The Best Movie Moments of 2018, So Far — IndieWire Critics Survey

The year is almost halfway over, so we asked our panel of film critics to reflect on the screen moments that have defined 2018 so far.
"Annihilation"
"Annihilation"

Matt Singer (@mattsinger), Screencrush

The obvious choice, which requires no additional explanation or defense:

Courtney Howard (@Lulamaybelle) Freelance for FreshFiction, SassyMamaInLA

There’s a lot of hilarious hijinks afoot in directors John Francis Daley and Jonathan Goldstein’s “Game Night” that qualify for this category. But perhaps the most indelible scene takes less than thirty seconds of screen time and involves Rachel McAdams’ amazing skills, a genuinely funny scenario, sharp editing and fantastic direction.

During the third act climax, McAdams’ highly competitive character, Annie, is apprehended in front of the villain’s (Michael C. Hall) private jet by one of his beefy henchman (Chad Lail). To stall him from shooting her, she lies, saying she’s got kids at home. He calls her bluff, stating, “Not with that ass, you don’t.” She adorably accepts the compliment. After he accidentally gets sucked into the turbine, Annie lets out a triumphant “Yes!” but instantly realizes “Oh, no, he died!”

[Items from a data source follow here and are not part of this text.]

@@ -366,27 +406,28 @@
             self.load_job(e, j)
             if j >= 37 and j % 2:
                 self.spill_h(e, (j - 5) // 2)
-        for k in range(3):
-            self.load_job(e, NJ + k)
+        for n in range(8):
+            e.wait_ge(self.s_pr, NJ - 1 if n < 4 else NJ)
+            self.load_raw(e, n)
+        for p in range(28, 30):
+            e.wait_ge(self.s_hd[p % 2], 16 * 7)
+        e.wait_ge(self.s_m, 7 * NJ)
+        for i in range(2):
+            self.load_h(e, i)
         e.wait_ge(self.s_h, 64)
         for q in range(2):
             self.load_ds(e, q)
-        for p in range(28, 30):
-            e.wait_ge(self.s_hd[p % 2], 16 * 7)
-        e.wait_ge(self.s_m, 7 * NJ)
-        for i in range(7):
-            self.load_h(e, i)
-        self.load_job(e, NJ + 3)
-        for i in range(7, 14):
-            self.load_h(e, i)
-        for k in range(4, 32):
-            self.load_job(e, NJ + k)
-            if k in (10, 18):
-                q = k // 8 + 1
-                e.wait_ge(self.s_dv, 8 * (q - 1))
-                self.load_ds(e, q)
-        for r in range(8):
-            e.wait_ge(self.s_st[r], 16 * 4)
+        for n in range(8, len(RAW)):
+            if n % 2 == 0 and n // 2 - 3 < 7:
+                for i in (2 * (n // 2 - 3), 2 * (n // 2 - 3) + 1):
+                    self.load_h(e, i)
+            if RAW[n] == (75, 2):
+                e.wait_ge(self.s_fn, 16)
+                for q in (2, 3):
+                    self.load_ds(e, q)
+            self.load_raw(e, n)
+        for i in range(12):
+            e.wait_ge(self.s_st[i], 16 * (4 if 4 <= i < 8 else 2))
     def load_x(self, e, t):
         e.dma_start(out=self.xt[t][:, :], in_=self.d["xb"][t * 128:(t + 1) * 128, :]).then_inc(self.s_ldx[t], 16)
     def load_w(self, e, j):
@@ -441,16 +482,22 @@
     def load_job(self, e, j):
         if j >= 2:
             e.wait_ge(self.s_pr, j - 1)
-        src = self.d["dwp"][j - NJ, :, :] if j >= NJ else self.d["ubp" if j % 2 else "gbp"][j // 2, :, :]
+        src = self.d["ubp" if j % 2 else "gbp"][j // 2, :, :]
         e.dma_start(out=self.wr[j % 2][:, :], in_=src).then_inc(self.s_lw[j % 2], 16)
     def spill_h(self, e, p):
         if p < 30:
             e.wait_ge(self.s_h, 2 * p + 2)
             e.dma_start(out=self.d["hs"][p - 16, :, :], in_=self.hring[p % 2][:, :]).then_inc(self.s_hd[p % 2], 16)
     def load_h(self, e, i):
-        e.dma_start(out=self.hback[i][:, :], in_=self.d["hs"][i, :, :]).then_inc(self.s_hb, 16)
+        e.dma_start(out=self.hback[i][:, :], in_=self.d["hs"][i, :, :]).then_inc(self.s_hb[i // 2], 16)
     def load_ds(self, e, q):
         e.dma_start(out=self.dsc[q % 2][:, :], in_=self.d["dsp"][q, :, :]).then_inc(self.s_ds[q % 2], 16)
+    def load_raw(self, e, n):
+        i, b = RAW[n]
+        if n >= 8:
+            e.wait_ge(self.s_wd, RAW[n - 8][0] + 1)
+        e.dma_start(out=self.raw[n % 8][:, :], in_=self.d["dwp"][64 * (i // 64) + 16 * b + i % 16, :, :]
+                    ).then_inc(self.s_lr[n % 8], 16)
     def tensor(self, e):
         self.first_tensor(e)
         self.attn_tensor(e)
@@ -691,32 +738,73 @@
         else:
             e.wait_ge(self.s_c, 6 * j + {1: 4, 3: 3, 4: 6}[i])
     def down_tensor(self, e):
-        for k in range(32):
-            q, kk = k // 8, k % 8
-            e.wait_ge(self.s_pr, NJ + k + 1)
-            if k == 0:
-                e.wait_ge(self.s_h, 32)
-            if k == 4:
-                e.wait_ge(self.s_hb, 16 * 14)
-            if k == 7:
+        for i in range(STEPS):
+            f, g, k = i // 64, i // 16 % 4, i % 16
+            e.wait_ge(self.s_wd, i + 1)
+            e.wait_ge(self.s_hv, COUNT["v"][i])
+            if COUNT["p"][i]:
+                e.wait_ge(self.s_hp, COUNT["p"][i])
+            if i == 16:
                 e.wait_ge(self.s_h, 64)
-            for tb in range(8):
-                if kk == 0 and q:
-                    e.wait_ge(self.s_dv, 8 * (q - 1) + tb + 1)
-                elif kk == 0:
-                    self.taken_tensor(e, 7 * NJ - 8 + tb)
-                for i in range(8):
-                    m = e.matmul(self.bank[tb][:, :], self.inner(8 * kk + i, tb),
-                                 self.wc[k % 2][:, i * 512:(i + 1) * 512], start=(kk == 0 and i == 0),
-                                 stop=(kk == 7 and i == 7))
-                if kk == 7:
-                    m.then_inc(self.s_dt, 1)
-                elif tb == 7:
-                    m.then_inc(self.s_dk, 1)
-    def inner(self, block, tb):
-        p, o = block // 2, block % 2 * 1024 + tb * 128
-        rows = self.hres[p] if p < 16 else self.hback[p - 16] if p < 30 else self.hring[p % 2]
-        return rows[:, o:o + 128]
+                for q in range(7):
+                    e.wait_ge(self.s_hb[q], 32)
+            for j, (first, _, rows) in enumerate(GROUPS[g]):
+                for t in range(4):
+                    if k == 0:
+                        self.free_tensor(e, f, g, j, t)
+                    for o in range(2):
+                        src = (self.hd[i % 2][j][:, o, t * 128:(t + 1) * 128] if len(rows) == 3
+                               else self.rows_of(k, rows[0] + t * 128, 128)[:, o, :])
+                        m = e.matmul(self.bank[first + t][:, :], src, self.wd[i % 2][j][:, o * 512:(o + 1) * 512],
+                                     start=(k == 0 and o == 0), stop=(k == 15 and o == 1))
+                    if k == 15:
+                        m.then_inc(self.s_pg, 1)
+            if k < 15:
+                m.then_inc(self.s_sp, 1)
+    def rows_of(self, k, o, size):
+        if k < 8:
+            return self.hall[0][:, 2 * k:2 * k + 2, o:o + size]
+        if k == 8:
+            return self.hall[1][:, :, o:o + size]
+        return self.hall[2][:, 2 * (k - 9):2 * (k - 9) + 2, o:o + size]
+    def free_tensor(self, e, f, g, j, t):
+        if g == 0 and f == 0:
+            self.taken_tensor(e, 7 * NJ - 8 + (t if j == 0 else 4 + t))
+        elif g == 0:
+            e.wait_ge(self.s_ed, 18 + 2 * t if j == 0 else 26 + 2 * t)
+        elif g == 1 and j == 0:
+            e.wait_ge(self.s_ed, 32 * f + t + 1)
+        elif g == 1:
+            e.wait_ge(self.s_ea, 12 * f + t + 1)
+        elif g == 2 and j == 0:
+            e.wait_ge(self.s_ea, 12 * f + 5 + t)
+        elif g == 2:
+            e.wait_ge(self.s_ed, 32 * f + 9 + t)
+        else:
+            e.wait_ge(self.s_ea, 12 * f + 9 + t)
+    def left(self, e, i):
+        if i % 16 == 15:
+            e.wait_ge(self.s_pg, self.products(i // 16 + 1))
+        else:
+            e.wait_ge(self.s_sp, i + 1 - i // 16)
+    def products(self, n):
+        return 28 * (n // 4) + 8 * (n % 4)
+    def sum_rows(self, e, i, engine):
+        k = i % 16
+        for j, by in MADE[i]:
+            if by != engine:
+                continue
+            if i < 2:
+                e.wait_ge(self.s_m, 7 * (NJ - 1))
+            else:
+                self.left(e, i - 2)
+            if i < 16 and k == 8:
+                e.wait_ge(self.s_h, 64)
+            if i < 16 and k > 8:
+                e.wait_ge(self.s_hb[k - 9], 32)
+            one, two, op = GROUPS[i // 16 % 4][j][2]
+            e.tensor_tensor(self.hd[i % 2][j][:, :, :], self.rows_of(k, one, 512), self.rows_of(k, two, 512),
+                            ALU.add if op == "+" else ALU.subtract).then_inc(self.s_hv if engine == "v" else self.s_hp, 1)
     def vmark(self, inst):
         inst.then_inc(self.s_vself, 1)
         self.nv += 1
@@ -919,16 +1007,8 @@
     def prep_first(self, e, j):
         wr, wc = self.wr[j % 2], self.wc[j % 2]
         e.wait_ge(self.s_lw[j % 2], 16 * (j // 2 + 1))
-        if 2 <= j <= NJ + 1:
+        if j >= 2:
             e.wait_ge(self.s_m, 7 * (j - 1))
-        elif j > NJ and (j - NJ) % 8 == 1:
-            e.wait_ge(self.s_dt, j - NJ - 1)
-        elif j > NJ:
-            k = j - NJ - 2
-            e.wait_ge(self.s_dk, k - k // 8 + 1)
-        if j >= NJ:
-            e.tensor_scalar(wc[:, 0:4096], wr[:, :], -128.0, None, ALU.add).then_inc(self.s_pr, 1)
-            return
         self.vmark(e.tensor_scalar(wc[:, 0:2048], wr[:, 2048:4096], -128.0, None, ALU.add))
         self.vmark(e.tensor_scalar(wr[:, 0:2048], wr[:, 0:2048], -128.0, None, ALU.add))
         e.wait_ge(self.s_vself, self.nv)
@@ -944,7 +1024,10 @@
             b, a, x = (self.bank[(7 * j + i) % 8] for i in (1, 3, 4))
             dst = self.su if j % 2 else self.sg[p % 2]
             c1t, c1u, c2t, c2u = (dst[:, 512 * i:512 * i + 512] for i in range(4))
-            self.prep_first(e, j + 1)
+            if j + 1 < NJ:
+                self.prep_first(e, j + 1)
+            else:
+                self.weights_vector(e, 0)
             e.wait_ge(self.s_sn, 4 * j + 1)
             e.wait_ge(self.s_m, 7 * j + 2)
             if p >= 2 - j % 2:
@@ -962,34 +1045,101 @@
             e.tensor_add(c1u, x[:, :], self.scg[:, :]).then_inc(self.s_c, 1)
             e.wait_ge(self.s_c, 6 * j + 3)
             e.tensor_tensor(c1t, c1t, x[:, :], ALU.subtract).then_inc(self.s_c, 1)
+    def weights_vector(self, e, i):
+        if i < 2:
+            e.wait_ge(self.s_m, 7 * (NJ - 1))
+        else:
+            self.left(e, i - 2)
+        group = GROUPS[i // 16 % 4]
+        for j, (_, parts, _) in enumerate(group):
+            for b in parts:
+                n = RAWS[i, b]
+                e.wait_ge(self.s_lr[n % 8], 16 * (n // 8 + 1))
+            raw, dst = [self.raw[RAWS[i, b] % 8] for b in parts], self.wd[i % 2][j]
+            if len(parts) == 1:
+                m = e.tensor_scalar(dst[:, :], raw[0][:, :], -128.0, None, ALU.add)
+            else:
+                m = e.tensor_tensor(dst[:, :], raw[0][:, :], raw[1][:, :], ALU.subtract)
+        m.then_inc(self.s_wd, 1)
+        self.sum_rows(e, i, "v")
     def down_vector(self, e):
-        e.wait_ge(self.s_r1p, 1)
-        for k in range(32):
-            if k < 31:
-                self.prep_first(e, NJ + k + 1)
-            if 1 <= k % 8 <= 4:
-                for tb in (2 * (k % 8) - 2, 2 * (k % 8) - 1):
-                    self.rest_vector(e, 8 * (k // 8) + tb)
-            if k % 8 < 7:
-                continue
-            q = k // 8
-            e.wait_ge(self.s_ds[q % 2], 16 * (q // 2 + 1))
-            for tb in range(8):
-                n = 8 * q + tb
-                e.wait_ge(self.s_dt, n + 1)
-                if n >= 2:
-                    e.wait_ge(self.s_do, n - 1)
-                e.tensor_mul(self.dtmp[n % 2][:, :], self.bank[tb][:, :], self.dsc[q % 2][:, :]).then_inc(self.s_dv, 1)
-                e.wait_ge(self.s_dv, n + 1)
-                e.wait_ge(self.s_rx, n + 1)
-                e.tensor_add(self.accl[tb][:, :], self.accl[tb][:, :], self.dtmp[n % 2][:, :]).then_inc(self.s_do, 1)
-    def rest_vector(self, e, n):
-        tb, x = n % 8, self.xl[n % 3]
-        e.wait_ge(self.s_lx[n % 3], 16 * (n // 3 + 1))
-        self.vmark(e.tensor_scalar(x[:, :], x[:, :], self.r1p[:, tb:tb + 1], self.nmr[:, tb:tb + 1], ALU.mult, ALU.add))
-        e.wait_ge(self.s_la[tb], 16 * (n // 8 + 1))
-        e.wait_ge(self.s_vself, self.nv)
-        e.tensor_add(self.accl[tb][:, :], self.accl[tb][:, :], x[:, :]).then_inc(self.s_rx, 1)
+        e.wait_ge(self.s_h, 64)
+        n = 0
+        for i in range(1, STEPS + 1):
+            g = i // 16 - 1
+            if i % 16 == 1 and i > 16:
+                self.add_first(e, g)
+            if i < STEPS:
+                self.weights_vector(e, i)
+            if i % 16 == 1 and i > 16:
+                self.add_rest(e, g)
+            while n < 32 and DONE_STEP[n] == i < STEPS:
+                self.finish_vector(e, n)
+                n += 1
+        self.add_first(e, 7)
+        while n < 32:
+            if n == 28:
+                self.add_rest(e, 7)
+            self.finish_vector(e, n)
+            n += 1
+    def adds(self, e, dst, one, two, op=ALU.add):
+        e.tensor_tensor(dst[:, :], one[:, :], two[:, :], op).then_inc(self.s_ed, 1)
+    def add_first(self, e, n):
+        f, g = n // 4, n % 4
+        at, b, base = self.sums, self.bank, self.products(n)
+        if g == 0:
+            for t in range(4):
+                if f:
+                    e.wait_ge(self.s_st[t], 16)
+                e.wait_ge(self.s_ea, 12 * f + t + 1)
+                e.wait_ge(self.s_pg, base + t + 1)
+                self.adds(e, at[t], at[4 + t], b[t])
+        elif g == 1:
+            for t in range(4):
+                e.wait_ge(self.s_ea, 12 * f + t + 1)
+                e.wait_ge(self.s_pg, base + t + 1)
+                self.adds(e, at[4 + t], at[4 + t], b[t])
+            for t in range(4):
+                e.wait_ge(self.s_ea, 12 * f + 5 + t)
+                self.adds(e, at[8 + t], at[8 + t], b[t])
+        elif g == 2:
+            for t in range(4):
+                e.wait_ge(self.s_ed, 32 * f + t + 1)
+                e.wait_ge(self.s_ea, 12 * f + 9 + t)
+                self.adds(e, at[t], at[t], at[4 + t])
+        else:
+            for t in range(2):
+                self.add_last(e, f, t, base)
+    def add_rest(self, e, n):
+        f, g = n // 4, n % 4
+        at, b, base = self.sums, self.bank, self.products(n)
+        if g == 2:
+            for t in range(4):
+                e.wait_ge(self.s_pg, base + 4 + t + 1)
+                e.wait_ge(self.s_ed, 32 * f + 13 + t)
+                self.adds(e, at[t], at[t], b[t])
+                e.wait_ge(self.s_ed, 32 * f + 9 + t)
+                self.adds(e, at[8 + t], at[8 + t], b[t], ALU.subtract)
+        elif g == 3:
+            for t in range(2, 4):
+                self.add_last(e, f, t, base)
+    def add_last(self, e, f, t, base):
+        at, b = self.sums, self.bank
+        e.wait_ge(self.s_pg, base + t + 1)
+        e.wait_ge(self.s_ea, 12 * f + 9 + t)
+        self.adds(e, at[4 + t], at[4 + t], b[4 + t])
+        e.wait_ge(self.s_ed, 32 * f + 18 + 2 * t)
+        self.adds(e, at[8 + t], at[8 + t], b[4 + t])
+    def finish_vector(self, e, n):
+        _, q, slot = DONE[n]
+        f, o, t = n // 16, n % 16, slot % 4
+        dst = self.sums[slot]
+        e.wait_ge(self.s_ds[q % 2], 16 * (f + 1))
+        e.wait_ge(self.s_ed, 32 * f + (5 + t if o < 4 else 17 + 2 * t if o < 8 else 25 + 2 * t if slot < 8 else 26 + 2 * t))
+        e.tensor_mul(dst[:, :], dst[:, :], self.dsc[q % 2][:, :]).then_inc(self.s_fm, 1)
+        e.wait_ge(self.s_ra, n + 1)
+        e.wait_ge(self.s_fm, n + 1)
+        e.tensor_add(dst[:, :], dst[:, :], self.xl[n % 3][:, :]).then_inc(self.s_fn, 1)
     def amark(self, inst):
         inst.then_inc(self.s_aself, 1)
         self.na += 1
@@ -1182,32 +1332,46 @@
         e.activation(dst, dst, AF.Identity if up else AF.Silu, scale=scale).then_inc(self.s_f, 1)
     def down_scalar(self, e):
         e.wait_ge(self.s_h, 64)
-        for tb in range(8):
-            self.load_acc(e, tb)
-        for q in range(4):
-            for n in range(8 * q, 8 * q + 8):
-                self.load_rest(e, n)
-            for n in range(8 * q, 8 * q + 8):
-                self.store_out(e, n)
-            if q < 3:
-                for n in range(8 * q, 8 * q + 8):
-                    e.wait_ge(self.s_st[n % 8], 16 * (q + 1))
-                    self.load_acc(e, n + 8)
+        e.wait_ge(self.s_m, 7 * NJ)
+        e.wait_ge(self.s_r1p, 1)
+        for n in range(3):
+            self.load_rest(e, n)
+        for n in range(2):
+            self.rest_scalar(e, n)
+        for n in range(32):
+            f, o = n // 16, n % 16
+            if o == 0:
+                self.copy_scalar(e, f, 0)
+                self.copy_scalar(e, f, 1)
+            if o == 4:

Both of the actors hit their dialogue with precise comedic timing and physicality. Not only that, the scene perfectly distills the action, drama, thrills and darkly comedic tones of Mark Perez’s smart script, and highlights the snappy pace of David Egan, Jamie Gross and Gregory Plotkin’s cuts. As illustrated in less than thirty seconds, this whole film is one whip-smart, perfect package.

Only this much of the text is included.